46 Jedoch ergibt sich daraus nicht, dass ein Mitgliedstaat bei der steuerlichen Abzugsfähigkeit von Spenden eine Ungleichbehandlung von inländischen und in einem anderen Mitgliedstaat ansässigen als gemeinnützig anerkannten Einrichtungen mit der Begründung einführen dürfte, die Spenden an Letztere könnten selbst dann, wenn ihre Tätigkeiten den Zielen der Regelung des ersten Mitgliedstaats entsprächen, nicht zu einem solchen Haushaltsausgleich führen. Nach ständiger Rechtsprechung zählt nämlich das Erfordernis, einen Rückgang der Steuereinnahmen zu vermeiden, weder zu den in Art. 58 EG genannten Zielen noch zu den zwingenden Gründen des Allgemeininteresses, die eine Beschränkung einer vom Vertrag eingeräumten Freiheit rechtfertigen können (vgl. in diesem Sinne Urteile vom 7. September 2004, Manninen, C-319/02, Slg. 2004, I-7477, Randnr. 49, und Centro di Musicologia Walter Stauffer, Randnr. 59; vgl. entsprechend für den freien Dienstleistungsverkehr Urteile vom 3. Oktober 2002, Danner, C-136/00, Slg. 2002, I-8147, Randnr. 56, und vom 11. September 2007, Schwarz und Gootjes-Schwarz, C-76/05, Slg. 2007, I-6849, Randnr. 77).
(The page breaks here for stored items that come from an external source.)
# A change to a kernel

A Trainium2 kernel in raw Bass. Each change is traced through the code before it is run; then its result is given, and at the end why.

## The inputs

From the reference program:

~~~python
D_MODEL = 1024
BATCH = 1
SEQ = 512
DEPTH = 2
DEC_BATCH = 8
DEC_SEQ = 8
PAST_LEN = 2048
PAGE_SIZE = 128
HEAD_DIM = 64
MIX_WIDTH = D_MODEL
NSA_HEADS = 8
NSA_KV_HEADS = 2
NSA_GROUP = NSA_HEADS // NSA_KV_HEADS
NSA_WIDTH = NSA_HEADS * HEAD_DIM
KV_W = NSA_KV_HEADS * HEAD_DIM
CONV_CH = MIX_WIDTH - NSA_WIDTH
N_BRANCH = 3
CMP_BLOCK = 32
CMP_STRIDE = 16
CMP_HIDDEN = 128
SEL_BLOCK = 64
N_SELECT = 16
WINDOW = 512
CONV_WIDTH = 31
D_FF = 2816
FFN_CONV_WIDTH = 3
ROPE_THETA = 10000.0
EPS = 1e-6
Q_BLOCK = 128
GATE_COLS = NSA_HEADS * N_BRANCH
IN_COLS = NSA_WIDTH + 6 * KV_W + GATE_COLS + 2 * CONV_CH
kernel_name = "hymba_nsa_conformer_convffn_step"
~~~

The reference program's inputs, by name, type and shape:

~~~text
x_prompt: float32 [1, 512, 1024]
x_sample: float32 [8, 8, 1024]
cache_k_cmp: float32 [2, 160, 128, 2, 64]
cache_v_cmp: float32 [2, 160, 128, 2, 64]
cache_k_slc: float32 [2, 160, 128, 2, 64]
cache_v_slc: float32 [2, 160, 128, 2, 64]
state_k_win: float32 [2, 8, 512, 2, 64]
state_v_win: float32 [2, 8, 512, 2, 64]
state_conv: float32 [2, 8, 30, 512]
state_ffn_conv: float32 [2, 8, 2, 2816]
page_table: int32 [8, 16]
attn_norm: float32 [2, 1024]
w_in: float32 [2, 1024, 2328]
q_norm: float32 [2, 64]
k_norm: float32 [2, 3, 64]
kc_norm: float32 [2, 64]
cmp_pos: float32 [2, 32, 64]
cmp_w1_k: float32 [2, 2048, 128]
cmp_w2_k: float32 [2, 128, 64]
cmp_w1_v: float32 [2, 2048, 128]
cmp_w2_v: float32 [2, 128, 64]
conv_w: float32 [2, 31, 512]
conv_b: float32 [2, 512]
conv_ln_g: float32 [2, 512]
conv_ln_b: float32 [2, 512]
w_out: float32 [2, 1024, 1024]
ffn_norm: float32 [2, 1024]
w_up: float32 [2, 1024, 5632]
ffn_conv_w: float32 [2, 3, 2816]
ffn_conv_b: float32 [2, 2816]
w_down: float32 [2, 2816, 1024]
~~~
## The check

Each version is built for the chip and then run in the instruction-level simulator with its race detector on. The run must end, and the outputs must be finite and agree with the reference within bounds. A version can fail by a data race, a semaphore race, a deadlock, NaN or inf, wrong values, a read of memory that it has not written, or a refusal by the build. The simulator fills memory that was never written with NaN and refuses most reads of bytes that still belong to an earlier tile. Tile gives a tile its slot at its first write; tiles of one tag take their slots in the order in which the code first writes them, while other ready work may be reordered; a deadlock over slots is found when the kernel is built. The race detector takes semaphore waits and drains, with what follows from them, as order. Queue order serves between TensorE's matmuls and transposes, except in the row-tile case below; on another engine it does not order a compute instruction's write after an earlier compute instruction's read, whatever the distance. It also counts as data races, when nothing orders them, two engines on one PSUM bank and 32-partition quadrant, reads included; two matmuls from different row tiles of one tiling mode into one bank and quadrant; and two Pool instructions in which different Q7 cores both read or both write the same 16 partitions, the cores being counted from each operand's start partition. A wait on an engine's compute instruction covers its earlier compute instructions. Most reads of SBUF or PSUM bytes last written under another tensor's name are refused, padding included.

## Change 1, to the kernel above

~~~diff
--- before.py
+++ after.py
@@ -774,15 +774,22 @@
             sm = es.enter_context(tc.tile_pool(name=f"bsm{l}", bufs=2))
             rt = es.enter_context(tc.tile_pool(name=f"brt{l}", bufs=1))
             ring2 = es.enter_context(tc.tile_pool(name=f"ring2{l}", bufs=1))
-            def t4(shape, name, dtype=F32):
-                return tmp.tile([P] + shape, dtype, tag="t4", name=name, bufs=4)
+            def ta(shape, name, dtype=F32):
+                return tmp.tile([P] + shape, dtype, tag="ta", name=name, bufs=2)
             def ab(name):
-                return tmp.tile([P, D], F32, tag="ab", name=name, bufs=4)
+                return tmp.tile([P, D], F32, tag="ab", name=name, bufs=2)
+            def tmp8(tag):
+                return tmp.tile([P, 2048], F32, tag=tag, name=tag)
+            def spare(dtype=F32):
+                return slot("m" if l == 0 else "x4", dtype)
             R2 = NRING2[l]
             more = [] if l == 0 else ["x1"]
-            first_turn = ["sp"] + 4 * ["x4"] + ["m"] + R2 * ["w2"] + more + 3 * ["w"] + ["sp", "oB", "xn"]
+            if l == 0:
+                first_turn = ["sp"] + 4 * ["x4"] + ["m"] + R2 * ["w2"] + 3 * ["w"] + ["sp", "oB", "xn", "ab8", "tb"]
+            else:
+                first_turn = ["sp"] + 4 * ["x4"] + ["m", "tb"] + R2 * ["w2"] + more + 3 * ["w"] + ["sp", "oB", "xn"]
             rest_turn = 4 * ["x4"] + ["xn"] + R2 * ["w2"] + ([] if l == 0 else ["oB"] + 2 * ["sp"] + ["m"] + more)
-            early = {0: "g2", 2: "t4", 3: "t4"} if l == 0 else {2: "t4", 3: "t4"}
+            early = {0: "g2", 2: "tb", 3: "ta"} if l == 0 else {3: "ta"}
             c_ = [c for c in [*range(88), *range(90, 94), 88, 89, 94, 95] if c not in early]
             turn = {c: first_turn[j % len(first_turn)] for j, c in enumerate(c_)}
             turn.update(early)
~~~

47 Dagegen ist es einem Mitgliedstaat möglich, im Rahmen seiner Regelung der steuerlichen Abzugsfähigkeit von Spenden inländische und in anderen Mitgliedstaaten ansässige als gemeinnützig anerkannte Einrichtungen unterschiedlich zu behandeln, wenn Letztere andere Ziele als die in seiner eigenen Regelung vorgegebenen verfolgen.
48 Wie nämlich der Gerichtshof im Urteil Centro di Musicologia Walter Stauffer (Randnr. 39) entschieden hat, schreibt das Gemeinschaftsrecht den Mitgliedstaaten nicht vor, dafür zu sorgen, dass in ihrem Herkunftsmitgliedstaat als gemeinnützig anerkannte ausländische Einrichtungen im Inland automatisch die gleiche Anerkennung erhalten. Die Mitgliedstaaten verfügen insoweit über ein Ermessen, das sie im Einklang mit dem Gemeinschaftsrecht ausüben müssen. Unter diesen Voraussetzungen steht ihnen die Entscheidung frei, welche Interessen der Allgemeinheit sie dadurch fördern wollen, dass sie Vereinigungen und Einrichtungen Vergünstigungen gewähren, die selbstlos mit diesen Interessen zusammenhängende Ziele verfolgen und die Anforderungen an die Verwirklichung dieser Ziele erfüllen.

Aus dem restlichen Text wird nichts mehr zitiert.